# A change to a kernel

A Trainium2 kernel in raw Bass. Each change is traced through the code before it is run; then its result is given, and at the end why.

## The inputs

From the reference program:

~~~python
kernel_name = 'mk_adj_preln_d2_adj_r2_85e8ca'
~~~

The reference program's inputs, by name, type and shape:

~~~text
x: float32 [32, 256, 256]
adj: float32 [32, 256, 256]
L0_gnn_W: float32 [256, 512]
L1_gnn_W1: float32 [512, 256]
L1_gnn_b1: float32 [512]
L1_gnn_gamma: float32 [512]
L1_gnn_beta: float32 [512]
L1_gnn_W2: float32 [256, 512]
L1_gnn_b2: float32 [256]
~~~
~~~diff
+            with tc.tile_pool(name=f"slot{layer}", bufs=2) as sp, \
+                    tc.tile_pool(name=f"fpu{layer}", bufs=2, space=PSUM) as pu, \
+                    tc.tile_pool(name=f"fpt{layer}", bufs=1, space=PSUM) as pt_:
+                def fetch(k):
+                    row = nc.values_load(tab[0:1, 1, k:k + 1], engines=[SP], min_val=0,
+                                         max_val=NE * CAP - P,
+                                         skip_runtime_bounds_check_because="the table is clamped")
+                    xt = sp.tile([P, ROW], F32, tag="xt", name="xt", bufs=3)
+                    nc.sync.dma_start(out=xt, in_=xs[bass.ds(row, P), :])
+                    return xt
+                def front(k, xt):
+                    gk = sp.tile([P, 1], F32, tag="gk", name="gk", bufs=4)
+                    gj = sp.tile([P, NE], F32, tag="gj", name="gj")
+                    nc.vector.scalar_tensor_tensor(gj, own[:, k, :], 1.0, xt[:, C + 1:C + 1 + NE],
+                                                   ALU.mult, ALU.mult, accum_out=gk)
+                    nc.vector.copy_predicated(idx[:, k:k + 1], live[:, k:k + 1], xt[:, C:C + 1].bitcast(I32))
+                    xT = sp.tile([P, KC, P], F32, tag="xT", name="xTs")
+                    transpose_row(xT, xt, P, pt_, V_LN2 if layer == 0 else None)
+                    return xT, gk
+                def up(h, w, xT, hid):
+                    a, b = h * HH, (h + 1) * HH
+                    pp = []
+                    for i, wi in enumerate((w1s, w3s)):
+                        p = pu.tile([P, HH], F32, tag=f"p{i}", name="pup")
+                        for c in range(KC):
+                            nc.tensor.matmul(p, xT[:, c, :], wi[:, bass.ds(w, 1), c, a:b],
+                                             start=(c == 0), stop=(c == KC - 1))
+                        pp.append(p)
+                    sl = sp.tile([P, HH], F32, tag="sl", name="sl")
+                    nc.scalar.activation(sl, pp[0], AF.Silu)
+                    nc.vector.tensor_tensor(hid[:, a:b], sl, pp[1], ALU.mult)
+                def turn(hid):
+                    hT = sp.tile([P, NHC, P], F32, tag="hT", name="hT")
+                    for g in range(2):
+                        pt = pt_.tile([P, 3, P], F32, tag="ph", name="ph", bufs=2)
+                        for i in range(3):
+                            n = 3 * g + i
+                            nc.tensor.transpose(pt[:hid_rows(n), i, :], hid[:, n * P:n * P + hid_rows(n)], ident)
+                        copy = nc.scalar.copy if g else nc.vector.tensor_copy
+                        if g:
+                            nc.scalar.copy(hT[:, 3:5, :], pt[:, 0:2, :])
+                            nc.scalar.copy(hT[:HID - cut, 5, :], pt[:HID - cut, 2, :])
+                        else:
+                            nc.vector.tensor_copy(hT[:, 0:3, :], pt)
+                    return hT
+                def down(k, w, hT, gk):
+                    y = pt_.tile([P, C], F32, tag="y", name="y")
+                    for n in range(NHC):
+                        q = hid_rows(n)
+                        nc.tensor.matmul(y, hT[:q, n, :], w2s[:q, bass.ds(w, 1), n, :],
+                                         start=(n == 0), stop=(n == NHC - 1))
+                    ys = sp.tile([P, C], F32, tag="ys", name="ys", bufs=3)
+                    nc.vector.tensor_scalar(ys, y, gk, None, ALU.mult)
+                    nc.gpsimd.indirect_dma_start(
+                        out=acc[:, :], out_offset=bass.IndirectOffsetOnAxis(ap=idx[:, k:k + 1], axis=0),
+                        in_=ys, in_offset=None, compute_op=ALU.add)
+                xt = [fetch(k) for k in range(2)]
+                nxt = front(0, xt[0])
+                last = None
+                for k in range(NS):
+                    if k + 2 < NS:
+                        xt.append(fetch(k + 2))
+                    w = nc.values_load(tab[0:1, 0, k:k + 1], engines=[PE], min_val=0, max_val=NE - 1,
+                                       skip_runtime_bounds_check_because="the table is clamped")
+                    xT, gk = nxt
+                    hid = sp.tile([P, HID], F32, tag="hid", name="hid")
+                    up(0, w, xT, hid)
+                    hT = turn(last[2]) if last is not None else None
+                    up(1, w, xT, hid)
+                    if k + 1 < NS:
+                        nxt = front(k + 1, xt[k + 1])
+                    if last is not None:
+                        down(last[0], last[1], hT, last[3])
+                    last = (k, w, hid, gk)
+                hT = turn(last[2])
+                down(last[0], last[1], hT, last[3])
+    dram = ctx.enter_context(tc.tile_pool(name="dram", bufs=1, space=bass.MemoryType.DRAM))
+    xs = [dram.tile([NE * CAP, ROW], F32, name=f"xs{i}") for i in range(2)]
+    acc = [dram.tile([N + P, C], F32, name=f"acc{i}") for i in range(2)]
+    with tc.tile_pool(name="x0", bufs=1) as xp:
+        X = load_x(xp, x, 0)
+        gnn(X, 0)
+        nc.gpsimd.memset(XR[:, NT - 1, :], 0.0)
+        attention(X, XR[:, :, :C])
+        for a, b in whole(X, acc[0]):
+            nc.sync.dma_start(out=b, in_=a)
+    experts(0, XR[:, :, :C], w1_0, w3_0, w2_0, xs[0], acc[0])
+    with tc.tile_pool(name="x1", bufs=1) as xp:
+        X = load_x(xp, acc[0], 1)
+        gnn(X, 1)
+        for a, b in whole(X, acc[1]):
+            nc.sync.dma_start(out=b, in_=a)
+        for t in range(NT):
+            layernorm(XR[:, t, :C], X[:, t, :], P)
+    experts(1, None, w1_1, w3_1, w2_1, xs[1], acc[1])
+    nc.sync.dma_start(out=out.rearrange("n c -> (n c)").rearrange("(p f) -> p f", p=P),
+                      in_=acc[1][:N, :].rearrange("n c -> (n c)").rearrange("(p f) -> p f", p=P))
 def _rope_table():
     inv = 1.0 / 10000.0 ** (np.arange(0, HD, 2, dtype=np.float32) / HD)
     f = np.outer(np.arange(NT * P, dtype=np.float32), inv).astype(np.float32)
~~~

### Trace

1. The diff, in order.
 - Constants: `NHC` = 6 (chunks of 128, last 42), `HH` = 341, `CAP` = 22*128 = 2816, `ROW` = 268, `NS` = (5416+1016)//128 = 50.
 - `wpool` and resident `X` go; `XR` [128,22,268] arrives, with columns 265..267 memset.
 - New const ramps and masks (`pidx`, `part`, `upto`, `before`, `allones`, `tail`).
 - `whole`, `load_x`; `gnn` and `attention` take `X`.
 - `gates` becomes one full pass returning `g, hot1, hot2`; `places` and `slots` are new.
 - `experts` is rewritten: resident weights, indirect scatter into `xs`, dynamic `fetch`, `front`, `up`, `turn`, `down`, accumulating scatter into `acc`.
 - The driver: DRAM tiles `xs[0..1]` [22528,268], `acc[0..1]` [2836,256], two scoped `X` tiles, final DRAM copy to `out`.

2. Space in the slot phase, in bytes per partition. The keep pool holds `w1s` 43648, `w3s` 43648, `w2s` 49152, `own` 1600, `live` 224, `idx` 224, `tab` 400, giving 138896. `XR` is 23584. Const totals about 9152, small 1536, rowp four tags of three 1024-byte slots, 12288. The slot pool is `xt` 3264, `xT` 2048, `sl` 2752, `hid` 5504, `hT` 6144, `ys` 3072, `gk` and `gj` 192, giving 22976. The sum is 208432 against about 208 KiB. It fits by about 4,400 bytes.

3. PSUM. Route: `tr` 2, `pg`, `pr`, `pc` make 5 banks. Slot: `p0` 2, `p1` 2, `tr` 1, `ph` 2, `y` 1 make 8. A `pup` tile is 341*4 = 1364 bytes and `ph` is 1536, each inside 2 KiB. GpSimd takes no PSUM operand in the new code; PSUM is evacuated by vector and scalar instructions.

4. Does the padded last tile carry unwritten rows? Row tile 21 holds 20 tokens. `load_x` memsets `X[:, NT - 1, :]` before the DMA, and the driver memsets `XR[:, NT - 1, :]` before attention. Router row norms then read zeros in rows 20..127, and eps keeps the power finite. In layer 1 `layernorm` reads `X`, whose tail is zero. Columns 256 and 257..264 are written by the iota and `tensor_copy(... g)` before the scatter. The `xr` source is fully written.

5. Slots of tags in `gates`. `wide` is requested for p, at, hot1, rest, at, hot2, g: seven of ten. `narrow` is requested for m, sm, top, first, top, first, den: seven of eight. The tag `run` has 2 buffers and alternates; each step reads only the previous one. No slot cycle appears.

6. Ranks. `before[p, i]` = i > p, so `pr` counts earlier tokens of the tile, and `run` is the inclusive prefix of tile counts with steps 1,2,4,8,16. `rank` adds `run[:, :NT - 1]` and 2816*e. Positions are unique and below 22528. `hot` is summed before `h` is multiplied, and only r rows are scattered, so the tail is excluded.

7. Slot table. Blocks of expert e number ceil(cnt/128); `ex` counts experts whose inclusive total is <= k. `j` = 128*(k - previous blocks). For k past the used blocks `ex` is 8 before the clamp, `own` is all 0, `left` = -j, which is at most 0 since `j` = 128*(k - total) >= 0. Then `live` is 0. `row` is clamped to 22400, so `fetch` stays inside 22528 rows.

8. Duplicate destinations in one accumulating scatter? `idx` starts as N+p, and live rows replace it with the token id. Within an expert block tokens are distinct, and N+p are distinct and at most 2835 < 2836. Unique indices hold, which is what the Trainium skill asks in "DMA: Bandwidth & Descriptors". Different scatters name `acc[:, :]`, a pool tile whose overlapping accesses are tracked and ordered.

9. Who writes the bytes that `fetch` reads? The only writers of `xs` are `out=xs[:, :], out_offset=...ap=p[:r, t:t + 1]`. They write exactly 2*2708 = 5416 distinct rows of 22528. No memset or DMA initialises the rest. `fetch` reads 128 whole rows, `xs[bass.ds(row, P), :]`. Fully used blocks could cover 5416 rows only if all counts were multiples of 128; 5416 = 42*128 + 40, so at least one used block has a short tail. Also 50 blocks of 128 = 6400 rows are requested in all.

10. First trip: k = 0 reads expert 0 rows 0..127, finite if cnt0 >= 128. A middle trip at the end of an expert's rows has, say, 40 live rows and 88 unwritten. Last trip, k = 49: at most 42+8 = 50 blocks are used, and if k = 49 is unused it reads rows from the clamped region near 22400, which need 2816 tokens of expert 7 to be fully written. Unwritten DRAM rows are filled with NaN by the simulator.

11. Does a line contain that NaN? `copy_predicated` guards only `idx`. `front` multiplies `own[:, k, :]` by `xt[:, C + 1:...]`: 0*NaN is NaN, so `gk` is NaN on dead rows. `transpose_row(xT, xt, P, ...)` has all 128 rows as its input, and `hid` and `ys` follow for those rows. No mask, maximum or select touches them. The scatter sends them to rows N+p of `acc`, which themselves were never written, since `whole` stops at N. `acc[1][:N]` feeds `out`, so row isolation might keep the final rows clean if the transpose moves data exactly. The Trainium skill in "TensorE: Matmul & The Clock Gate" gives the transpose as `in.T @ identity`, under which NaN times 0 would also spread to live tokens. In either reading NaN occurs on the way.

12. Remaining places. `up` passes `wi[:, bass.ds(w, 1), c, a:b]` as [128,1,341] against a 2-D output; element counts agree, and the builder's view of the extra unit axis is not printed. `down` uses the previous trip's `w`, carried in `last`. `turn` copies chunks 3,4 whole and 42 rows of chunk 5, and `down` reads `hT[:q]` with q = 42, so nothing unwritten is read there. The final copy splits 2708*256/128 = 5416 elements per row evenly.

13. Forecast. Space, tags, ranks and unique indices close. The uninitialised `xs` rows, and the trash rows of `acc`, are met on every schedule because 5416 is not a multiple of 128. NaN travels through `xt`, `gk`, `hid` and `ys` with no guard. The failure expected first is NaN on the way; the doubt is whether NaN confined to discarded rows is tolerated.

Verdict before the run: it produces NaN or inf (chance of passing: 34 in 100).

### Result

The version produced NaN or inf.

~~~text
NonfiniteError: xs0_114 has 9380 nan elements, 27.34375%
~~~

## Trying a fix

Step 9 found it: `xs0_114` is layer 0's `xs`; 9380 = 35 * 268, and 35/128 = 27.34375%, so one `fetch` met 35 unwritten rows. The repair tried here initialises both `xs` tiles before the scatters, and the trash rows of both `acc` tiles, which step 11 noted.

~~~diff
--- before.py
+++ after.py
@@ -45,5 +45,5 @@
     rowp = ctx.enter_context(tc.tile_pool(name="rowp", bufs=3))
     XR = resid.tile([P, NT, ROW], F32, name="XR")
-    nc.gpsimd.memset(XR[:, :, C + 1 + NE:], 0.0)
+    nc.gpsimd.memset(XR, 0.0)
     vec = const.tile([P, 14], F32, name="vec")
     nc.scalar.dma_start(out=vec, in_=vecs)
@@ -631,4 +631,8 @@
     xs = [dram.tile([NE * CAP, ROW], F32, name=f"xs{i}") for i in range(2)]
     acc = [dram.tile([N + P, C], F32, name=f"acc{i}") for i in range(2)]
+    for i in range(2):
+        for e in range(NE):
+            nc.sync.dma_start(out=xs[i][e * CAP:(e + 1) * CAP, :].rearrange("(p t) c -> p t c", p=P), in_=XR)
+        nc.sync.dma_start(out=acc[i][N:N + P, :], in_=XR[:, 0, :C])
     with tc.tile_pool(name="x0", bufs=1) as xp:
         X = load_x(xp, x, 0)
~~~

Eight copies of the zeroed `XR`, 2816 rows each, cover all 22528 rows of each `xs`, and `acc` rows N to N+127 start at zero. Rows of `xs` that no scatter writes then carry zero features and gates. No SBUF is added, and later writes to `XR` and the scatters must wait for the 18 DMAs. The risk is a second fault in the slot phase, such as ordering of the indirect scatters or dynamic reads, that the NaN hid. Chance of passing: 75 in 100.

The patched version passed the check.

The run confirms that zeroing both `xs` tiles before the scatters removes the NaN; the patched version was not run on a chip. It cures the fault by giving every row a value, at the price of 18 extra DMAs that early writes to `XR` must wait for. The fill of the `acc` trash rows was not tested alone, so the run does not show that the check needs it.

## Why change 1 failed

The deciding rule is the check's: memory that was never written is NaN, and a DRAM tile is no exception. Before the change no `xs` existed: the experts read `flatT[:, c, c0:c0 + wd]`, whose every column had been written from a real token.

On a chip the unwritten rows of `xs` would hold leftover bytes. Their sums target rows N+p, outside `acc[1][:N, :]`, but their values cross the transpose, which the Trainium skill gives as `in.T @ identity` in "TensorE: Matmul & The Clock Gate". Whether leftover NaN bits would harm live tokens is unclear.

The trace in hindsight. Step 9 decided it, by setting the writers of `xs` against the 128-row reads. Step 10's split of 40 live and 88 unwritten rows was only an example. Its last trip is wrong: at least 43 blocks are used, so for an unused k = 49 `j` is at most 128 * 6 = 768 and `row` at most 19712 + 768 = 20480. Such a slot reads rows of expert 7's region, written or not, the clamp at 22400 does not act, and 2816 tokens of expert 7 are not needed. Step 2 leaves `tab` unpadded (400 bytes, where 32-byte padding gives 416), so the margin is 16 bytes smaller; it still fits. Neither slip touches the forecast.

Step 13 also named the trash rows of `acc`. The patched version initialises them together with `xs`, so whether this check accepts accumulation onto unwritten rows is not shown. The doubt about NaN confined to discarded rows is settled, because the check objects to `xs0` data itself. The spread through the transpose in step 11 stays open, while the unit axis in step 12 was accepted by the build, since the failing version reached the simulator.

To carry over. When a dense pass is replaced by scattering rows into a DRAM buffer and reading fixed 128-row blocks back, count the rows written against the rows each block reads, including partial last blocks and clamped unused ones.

● ● ● ●

- Activity: Pull every line with the word "exactly" from the data.

- Response to this task:
9. Who writes the bytes that `fetch` reads? The only writers of `xs` are `out=xs[:, :], out_offset=...ap=p[:r, t:t + 1]`. They write exactly 2*2708 = 5416 distinct rows of 22528. No memset or DMA initialises the rest. `fetch` reads 128 whole rows, `xs[bass.ds(row, P), :]`. Fully used blocks could cover 5416 rows only if all counts were multiples of 128; 5416 = 42*128 + 40, so at least one used block has a short tail. Also 50 blocks of 128 = 6400 rows are requested in all.
11. Does a line contain that NaN? `copy_predicated` guards only `idx`. `front` multiplies `own[:, k, :]` by `xt[:, C + 1:...]`: 0*NaN is NaN, so `gk` is NaN on dead rows. `transpose_row(xT, xt, P, ...)` has all 128 rows as its input, and `hid` and `ys` follow for those rows. No mask, maximum or select touches them. The scatter sends them to rows N+p of `acc`, which themselves were never written, since `whole` stops at N. `acc[1][:N]` feeds `out`, so row isolation might keep the final rows clean if the transpose moves data exactly. The Trainium skill in "TensorE: Matmul & The Clock Gate" gives the transpose as `in.T @ identity`, under which NaN times 0 would also spread to live tokens. In either reading NaN occurs on the way.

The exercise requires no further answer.